Davi reforçou a necessidade de que os governadores se integrem ao esforço pela aprovação da reforma da Previdência (PEC 6/2019), influenciando as suas bancadas. Por outro lado, reconheceu a preocupação dos mandatários estaduais com o cenário de concentração excessiva de verbas em Brasília.

— Não é possível a União arrecadar 70% dos impostos dos brasileiros e ficar com o controle desses recursos esperando governadores e prefeitos virem a Brasília com o pires na mão. Parabenizo o governo por compreender isso.

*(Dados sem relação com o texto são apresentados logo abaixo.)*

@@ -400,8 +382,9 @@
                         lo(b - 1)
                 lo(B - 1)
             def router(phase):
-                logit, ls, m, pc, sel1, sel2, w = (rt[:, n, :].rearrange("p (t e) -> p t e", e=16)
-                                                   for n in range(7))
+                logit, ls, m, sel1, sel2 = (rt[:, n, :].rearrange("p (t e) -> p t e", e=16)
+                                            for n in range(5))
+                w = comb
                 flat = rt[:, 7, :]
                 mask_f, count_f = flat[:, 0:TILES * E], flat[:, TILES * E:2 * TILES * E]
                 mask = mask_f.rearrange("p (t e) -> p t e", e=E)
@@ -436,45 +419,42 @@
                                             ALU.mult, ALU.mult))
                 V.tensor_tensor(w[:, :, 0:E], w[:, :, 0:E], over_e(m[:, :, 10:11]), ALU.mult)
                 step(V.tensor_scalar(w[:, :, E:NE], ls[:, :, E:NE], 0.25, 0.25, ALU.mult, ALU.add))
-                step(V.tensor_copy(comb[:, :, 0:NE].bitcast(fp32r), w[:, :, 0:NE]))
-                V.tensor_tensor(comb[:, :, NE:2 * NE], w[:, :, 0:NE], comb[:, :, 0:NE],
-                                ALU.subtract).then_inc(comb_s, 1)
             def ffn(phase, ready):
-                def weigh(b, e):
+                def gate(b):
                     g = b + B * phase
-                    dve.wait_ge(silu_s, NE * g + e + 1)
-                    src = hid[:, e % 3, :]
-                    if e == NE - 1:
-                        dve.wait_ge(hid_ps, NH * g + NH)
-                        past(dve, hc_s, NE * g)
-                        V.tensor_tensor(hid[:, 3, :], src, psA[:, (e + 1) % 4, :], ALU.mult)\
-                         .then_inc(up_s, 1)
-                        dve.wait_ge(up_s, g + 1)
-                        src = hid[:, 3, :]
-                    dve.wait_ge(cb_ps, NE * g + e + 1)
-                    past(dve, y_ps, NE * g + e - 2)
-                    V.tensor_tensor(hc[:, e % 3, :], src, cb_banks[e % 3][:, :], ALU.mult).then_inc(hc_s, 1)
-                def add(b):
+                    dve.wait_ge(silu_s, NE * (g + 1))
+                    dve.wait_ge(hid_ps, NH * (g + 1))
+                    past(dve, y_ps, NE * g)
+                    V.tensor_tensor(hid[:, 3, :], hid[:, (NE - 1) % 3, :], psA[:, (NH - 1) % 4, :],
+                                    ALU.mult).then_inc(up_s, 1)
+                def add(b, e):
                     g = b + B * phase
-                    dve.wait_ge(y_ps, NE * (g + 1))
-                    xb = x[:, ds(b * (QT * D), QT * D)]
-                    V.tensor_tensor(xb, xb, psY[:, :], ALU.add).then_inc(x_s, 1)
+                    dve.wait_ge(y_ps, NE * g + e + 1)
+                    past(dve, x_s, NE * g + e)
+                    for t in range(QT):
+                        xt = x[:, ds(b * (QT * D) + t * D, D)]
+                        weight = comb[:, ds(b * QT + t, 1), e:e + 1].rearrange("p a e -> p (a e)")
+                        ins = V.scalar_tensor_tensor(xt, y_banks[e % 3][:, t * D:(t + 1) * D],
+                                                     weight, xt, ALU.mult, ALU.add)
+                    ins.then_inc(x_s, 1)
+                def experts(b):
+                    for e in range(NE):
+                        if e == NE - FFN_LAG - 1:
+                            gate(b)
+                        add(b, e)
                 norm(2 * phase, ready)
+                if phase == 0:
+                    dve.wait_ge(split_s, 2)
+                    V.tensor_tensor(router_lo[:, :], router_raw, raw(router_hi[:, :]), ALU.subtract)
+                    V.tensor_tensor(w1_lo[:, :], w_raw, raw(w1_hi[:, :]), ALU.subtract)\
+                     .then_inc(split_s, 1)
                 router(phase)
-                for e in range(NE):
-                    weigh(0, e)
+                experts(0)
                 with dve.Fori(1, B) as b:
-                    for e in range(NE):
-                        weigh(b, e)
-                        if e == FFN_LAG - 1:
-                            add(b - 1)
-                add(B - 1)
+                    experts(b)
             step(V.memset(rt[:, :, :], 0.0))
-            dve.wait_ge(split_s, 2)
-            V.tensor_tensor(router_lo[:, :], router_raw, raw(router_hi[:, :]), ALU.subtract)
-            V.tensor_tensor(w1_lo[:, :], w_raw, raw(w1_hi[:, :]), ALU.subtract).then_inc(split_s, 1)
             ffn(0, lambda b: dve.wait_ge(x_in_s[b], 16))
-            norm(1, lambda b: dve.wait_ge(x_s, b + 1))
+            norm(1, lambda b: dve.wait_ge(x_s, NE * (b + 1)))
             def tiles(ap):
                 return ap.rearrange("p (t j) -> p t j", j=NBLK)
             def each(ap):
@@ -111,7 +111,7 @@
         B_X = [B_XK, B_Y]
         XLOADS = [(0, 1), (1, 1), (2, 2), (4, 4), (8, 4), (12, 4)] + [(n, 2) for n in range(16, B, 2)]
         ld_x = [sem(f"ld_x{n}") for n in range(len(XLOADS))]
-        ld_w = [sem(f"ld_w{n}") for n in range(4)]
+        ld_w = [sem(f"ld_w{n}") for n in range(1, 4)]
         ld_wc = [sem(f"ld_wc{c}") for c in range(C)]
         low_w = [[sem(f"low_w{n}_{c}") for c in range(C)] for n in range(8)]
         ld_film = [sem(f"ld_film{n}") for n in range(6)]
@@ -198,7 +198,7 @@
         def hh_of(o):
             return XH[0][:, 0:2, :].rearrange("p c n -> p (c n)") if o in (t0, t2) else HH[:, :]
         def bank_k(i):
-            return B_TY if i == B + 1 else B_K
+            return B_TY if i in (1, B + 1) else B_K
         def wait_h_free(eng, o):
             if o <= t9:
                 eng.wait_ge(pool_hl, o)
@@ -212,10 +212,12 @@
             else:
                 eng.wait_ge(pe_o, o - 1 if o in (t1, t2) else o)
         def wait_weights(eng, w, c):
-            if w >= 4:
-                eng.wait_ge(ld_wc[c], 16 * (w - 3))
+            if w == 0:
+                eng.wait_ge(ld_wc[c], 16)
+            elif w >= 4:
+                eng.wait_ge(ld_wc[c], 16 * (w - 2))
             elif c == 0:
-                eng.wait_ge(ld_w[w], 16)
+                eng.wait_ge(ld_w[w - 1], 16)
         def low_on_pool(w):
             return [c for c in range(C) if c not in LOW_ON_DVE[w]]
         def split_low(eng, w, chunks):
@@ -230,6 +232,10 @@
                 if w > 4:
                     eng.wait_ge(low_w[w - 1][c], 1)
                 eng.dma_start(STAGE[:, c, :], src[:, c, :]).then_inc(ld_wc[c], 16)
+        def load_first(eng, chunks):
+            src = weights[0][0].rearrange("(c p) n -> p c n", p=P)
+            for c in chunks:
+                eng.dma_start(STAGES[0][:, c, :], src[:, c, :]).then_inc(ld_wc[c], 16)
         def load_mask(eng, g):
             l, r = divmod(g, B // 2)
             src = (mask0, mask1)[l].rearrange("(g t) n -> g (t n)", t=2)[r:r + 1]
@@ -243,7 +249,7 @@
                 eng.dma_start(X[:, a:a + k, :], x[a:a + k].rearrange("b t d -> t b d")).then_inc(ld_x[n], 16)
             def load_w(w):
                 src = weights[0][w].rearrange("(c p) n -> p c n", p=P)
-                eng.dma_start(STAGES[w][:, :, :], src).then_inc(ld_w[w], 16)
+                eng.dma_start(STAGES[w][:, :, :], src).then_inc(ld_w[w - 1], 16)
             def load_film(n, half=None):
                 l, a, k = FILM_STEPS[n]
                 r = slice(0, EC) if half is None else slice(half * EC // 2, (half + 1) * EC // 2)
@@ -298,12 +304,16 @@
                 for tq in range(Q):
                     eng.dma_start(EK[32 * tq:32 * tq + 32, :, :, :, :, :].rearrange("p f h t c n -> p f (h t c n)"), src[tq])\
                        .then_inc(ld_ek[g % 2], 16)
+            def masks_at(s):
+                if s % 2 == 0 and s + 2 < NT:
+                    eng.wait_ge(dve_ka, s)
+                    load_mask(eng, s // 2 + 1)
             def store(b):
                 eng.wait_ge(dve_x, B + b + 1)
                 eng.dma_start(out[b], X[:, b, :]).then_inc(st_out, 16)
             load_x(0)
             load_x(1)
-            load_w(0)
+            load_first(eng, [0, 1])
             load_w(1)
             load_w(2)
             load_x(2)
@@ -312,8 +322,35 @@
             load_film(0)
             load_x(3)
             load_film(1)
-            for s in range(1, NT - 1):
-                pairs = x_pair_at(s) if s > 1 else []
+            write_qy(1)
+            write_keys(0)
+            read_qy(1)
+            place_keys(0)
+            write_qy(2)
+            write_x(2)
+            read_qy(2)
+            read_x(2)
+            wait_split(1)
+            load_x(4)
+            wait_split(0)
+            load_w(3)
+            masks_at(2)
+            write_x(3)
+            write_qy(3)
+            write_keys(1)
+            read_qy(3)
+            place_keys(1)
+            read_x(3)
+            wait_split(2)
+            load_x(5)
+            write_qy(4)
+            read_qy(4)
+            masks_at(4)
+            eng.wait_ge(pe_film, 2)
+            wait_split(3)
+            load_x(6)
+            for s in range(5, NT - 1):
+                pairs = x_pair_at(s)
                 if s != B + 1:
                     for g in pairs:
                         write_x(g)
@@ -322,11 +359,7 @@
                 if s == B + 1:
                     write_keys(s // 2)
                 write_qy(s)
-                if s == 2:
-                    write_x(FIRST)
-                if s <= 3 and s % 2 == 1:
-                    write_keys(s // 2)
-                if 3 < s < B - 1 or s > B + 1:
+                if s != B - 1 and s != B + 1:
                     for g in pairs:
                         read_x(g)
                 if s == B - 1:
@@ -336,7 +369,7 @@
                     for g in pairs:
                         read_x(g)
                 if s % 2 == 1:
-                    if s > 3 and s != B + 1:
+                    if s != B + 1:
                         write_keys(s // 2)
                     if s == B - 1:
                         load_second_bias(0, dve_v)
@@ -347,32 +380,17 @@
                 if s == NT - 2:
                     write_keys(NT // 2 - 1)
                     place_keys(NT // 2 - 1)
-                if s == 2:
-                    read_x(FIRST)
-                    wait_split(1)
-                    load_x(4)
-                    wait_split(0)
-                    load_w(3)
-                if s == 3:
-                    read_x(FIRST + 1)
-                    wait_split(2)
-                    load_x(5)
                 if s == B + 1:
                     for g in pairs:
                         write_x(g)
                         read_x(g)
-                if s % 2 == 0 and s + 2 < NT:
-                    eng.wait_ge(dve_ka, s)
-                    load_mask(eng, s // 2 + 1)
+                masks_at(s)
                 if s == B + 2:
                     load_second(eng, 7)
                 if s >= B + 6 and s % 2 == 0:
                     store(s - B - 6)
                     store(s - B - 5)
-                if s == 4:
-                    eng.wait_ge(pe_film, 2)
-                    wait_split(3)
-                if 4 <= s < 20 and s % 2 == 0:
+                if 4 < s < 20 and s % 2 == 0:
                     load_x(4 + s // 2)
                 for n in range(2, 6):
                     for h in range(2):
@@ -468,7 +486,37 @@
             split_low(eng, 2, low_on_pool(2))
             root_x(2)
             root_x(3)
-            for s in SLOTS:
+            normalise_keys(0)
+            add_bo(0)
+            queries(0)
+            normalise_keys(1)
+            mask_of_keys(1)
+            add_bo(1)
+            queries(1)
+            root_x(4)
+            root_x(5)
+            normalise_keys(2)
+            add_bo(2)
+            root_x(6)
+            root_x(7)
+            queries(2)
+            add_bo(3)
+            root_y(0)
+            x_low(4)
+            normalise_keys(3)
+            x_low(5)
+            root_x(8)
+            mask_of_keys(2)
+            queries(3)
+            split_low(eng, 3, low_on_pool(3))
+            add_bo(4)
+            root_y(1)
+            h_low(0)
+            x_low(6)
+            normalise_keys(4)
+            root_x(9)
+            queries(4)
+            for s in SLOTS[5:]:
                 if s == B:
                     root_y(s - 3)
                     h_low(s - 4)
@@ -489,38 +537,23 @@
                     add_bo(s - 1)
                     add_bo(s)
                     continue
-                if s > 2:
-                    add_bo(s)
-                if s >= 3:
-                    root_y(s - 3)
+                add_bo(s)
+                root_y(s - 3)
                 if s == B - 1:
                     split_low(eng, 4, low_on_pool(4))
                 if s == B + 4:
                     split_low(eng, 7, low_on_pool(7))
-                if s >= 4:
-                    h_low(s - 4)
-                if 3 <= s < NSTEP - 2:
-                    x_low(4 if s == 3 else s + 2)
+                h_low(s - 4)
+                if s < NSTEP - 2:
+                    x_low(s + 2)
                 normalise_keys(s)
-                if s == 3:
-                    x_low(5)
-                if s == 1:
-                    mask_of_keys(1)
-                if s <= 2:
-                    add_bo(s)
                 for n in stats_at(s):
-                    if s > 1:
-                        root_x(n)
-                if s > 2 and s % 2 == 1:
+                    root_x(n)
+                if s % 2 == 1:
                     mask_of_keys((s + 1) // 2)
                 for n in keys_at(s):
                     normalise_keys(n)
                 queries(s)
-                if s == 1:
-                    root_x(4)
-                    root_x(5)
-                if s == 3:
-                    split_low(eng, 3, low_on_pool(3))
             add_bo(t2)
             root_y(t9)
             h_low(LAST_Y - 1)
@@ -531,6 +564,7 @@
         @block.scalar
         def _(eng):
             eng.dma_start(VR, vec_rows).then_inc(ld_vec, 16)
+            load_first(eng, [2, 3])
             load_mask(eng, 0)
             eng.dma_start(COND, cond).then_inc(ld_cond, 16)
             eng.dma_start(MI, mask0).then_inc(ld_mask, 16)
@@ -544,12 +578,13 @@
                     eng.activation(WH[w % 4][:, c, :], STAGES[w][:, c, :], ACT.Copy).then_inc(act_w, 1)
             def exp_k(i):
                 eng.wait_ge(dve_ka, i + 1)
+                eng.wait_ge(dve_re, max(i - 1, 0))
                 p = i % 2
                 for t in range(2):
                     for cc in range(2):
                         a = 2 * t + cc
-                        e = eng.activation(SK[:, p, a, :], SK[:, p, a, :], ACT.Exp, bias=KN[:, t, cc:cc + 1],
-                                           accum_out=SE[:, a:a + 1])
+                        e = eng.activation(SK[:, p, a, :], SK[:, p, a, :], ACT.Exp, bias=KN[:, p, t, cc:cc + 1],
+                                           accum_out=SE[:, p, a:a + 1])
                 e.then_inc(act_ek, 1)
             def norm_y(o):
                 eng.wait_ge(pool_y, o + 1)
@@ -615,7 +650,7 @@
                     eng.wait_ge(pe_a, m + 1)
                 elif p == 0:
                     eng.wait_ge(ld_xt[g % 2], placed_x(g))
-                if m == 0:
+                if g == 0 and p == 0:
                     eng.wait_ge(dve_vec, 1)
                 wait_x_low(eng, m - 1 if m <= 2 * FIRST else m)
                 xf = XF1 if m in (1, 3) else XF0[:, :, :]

Segundo o presidente do Senado, o ministro Paulo Guedes tem tratado desse assunto desde o primeiro dia de governo e tem mantido diálogo com o Congresso para viabilizar essa agenda. Davi assegurou que os parlamentares também estão empenhados em construir um novo modelo de gestão das finanças públicas, que dê mais espaço aos estados e municípios.

Os primeiros passos nessa direção devem ser os novos formatos de distribuição dos recursos do Fundo Social do Pré-Sal e da cessão onerosa de áreas de exploração de petróleo. Ambas as medidas dependem de projetos que se encontram no Senado (PLS 264/2017 e PLC 78/2018, respectivamente)

Guedes afirmou que essas medidas iniciais, bem como uma revisão mais ampla do pacto federativo, beneficiarão os caixas de estados e municípios. No entanto, ele salientou que os entes da federação não estarão em posição de se beneficiarem dessas melhorias se não entrarem na reforma previdenciária. Por isso, segundo o ministro, os assuntos estão ligados.

— É importante para as finanças deles, senão lá na frente estarão fragilizados financeiramente e, em vez de usarem esses recursos do novo pacto para crescerem, para fazerem educação e saneamento, vão usar para pagar contas que nós estamos corrigindo para a União. Estamos lutando para recolocá-los.

O senador Fernando Bezerra Coelho destacou que existe entendimento no Senado de que é importante a inclusão dos estados e municípios na reforma.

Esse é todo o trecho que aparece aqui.